TRIBUNNEWS.COM - Dunia menghadapi ancaman serius terhadap stabilitas ekonomi global seiring memanasnya konflik di Timur Tengah.
Kepala International Energy Agency, Fatih Birol, memperingatkan bahwa perang antara Amerika Serikat, Israel, dan Iran telah memicu krisis energi yang berpotensi mengguncang ekonomi dunia.
Dalam pidatonya di National Press Club Australia, Senin (23/3/2026), Birol menyebut situasi saat ini sebagai ancaman besar yang tidak bisa diabaikan.
Ia menegaskan bahwa tidak ada satupun negara yang akan kebal jika krisis ini terus berlanjut.
“Ekonomi global saat ini menghadapi ancaman yang sangat besar, dan saya sangat berharap masalah ini dapat diselesaikan sesegera mungkin,” ujar Birol, mengutip dari DW.
Birol menggambarkan kondisi saat ini sebagai kombinasi dari dua krisis minyak dan satu krisis gas sekaligus.
Ia membandingkan situasi ini dengan guncangan minyak pada 1970-an serta dampak perang Rusia-Ukraina terhadap pasokan gas global.
Menurutnya, jika konflik terus bereskalasi, dampaknya bahkan bisa lebih buruk dibandingkan krisis energi sebelumnya.
Hal ini terutama dipicu oleh terganggunya jalur distribusi energi dunia di Selat Hormuz.
Selat Hormuz Jadi Kunci
Namun, konflik yang berlangsung membuat jalur tersebut hampir lumpuh.
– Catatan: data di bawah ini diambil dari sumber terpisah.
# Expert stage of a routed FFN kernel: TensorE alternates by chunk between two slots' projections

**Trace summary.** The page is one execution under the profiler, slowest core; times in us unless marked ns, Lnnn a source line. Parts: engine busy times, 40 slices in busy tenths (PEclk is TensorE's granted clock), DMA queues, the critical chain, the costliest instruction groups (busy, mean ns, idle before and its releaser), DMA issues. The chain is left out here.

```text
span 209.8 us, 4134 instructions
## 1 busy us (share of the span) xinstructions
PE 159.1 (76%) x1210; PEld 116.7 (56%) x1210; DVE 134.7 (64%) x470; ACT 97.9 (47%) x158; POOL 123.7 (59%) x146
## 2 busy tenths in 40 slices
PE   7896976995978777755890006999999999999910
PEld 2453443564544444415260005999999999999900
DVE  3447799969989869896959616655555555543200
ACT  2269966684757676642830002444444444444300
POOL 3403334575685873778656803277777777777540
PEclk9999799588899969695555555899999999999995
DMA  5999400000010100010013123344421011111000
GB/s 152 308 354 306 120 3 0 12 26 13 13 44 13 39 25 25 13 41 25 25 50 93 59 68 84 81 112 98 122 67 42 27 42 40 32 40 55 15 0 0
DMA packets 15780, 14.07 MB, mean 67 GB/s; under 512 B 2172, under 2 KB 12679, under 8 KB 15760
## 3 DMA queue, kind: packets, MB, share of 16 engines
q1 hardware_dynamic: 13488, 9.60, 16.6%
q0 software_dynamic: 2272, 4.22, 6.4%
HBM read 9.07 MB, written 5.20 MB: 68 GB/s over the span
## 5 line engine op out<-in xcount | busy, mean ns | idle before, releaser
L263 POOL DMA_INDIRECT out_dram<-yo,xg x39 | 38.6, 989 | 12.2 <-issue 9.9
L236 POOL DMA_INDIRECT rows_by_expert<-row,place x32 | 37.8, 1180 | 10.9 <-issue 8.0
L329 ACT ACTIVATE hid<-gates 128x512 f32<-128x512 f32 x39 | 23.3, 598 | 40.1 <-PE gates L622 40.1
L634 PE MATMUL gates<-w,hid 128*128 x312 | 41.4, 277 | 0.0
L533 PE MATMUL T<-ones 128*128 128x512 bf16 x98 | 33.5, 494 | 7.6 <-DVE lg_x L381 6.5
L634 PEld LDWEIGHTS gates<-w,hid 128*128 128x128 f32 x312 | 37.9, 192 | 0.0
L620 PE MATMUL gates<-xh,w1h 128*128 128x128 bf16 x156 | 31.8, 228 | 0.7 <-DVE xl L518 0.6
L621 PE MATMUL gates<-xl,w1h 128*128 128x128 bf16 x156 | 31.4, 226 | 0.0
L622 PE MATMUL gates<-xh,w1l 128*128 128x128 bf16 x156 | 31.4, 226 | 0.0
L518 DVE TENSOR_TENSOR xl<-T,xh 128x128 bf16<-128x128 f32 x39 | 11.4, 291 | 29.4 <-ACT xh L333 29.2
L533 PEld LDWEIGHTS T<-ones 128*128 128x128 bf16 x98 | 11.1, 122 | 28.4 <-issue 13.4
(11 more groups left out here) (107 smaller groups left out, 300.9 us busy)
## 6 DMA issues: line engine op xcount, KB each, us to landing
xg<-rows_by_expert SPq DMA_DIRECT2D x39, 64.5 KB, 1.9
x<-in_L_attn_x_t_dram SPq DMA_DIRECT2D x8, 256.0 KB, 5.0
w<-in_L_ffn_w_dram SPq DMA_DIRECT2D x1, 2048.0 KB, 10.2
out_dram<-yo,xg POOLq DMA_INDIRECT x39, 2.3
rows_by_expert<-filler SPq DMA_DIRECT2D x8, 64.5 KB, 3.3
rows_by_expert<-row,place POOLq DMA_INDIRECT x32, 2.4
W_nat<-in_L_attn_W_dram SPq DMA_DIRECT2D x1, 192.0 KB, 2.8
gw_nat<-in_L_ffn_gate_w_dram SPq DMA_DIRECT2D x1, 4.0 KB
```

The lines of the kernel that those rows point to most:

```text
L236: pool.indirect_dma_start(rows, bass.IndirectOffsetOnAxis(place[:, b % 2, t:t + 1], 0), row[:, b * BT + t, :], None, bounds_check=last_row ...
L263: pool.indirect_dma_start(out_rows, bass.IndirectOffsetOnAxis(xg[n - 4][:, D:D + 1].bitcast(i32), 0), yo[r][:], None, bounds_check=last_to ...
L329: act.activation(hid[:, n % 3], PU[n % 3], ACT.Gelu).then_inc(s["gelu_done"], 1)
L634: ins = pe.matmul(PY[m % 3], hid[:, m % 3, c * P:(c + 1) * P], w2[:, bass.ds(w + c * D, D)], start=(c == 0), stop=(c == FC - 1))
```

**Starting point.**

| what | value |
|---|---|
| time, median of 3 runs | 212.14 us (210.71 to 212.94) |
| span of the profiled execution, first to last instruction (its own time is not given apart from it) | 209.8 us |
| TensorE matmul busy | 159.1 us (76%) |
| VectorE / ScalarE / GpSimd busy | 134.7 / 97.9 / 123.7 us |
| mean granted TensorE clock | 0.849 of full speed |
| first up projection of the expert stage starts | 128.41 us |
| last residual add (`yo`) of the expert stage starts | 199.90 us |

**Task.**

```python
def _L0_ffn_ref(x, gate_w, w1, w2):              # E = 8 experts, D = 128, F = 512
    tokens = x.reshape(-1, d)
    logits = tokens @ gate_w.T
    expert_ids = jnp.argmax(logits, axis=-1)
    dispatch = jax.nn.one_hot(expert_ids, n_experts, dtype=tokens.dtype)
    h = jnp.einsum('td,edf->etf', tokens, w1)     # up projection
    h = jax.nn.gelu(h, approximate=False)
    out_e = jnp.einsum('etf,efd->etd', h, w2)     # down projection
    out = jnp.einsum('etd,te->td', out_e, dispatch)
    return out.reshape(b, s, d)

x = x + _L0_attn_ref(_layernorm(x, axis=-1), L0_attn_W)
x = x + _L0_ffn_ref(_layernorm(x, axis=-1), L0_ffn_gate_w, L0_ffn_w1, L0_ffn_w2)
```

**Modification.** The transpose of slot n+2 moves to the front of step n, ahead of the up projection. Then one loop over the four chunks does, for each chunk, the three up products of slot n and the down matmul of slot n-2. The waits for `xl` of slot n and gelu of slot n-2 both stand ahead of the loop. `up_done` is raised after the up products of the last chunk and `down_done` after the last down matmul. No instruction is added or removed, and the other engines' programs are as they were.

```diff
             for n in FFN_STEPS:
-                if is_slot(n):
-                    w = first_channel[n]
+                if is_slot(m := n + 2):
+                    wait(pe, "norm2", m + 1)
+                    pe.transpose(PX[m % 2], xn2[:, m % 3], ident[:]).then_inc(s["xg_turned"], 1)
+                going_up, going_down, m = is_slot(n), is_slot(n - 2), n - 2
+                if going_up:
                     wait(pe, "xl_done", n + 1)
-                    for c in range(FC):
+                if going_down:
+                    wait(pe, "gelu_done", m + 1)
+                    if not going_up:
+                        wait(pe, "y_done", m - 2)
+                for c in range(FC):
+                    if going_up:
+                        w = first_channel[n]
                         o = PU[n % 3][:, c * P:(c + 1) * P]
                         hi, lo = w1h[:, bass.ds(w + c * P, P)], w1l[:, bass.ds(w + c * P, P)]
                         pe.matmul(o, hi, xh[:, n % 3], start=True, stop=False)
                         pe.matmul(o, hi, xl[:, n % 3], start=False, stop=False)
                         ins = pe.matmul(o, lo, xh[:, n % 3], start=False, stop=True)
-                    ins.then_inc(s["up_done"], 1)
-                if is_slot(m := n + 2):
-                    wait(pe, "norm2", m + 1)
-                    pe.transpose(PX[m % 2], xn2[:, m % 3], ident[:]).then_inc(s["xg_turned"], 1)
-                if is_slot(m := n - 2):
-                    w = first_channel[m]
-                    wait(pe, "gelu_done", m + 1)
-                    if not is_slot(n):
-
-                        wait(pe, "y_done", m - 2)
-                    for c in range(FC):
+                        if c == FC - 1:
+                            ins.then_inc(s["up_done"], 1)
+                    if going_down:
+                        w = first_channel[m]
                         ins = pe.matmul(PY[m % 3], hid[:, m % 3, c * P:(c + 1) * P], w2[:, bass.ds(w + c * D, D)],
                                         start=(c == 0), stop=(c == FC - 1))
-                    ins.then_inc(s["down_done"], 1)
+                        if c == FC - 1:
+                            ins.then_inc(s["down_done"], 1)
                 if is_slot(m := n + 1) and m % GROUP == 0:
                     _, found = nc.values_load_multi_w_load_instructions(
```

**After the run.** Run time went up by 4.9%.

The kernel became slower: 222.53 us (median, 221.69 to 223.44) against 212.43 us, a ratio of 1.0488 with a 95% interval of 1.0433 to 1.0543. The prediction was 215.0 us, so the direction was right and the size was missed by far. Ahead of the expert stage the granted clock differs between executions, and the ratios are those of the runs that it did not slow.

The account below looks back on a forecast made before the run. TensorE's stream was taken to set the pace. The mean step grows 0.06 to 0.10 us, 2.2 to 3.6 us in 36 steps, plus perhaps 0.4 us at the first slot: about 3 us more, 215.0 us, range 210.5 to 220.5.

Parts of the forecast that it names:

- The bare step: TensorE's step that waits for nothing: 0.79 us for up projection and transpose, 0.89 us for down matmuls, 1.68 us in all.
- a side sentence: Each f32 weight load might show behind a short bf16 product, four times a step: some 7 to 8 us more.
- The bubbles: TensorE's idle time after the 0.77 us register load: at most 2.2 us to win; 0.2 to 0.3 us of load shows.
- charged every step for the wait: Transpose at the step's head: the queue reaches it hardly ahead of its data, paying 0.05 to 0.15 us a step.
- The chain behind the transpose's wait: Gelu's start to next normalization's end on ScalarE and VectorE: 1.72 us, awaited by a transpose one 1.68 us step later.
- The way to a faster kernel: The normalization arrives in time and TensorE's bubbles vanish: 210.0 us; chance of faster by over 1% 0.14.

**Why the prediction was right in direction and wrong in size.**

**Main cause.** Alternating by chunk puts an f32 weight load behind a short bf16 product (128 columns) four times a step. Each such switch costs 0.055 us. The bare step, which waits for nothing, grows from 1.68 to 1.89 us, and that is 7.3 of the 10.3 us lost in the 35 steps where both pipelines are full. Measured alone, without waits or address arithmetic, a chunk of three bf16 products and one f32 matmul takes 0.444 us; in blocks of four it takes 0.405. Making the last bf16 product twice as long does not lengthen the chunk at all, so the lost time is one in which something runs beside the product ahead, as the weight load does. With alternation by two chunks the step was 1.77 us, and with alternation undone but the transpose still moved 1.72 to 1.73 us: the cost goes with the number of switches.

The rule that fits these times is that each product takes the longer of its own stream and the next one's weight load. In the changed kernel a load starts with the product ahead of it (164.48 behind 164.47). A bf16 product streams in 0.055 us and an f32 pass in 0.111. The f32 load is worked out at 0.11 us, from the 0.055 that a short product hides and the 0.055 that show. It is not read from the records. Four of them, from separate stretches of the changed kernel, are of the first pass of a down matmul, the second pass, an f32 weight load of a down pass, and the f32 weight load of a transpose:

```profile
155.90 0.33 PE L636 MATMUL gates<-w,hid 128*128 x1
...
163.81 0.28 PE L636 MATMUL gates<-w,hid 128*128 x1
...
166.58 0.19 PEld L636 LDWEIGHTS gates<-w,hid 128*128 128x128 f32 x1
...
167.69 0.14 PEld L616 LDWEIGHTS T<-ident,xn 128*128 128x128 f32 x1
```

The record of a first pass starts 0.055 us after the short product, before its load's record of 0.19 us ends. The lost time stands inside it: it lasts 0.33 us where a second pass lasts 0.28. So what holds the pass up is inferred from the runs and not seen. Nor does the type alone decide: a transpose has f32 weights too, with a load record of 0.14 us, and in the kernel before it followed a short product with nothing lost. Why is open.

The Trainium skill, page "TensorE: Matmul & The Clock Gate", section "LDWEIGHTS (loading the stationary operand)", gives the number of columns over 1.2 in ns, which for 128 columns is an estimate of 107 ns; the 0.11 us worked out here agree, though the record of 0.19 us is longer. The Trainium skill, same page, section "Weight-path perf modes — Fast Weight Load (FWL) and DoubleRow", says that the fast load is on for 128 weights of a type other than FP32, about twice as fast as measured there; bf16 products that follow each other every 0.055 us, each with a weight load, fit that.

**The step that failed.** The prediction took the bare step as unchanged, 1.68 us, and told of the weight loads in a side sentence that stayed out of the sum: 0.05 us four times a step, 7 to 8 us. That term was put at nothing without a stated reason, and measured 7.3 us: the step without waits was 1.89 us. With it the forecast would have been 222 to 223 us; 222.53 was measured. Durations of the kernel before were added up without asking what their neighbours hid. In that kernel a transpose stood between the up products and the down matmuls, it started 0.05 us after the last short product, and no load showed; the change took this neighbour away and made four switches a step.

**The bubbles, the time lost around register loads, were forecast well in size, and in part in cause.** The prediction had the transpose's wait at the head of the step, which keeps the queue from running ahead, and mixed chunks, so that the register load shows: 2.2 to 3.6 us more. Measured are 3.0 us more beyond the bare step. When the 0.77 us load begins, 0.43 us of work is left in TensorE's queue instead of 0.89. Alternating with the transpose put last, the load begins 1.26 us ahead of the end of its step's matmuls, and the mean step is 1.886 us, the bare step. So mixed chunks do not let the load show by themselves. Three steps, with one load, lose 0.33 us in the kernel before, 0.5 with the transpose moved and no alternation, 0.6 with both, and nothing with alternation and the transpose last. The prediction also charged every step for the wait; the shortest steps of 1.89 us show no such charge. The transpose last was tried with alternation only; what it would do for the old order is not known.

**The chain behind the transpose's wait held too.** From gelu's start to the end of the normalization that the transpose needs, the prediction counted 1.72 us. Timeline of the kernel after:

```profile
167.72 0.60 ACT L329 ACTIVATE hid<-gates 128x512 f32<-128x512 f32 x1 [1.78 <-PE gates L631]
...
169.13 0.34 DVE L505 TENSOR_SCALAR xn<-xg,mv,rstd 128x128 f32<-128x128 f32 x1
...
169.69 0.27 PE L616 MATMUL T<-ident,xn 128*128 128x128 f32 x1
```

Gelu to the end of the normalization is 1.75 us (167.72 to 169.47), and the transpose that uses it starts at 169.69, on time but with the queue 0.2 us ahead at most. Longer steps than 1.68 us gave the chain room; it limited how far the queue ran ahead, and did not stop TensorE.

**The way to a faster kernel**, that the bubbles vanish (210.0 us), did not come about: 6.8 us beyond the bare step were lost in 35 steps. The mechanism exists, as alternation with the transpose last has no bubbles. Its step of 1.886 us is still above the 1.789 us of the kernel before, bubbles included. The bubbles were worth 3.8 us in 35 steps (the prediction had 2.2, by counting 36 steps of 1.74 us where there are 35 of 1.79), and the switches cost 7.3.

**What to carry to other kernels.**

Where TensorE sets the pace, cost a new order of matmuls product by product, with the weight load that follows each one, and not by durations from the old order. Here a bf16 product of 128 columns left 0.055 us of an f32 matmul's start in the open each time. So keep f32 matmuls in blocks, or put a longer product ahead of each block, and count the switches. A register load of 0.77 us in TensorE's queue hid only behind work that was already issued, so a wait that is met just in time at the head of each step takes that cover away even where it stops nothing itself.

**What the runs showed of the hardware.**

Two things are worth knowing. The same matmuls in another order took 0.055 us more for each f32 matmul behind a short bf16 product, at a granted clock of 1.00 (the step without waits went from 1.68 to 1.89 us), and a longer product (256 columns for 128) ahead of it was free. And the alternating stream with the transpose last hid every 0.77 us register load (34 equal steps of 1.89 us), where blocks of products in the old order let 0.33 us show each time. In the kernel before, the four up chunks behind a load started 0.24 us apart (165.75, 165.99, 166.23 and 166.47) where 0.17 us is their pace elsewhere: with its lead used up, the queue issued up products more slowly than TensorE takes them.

Gangguan terhadap lalu lintas kapal tanker menyebabkan pasokan energi dunia terganggu dan memicu lonjakan harga minyak di pasar internasional.
Kondisi ini berdampak langsung pada stabilitas ekonomi global, terutama bagi negara-negara yang bergantung pada impor energi.
Presiden Donald Trump sebelumnya mendesak Iran untuk segera membuka kembali jalur tersebut.
Desakan ini muncul di tengah saling ancam antara Amerika Serikat dan Iran yang justru memperburuk situasi di kawasan.
Sementara itu, Kepala International Energy Agency, Fatih Birol, menegaskan bahwa solusi paling penting untuk meredakan krisis energi saat ini adalah memastikan Selat Hormuz kembali dibuka sepenuhnya.
Baca juga: Iran Gertak, Ancam Hancurkan Infrastruktur Vital Teluk jika Trump Serang Pembangkit Listrik Teheran
Menurutnya, kelancaran distribusi energi global sangat bergantung pada normalisasi jalur tersebut.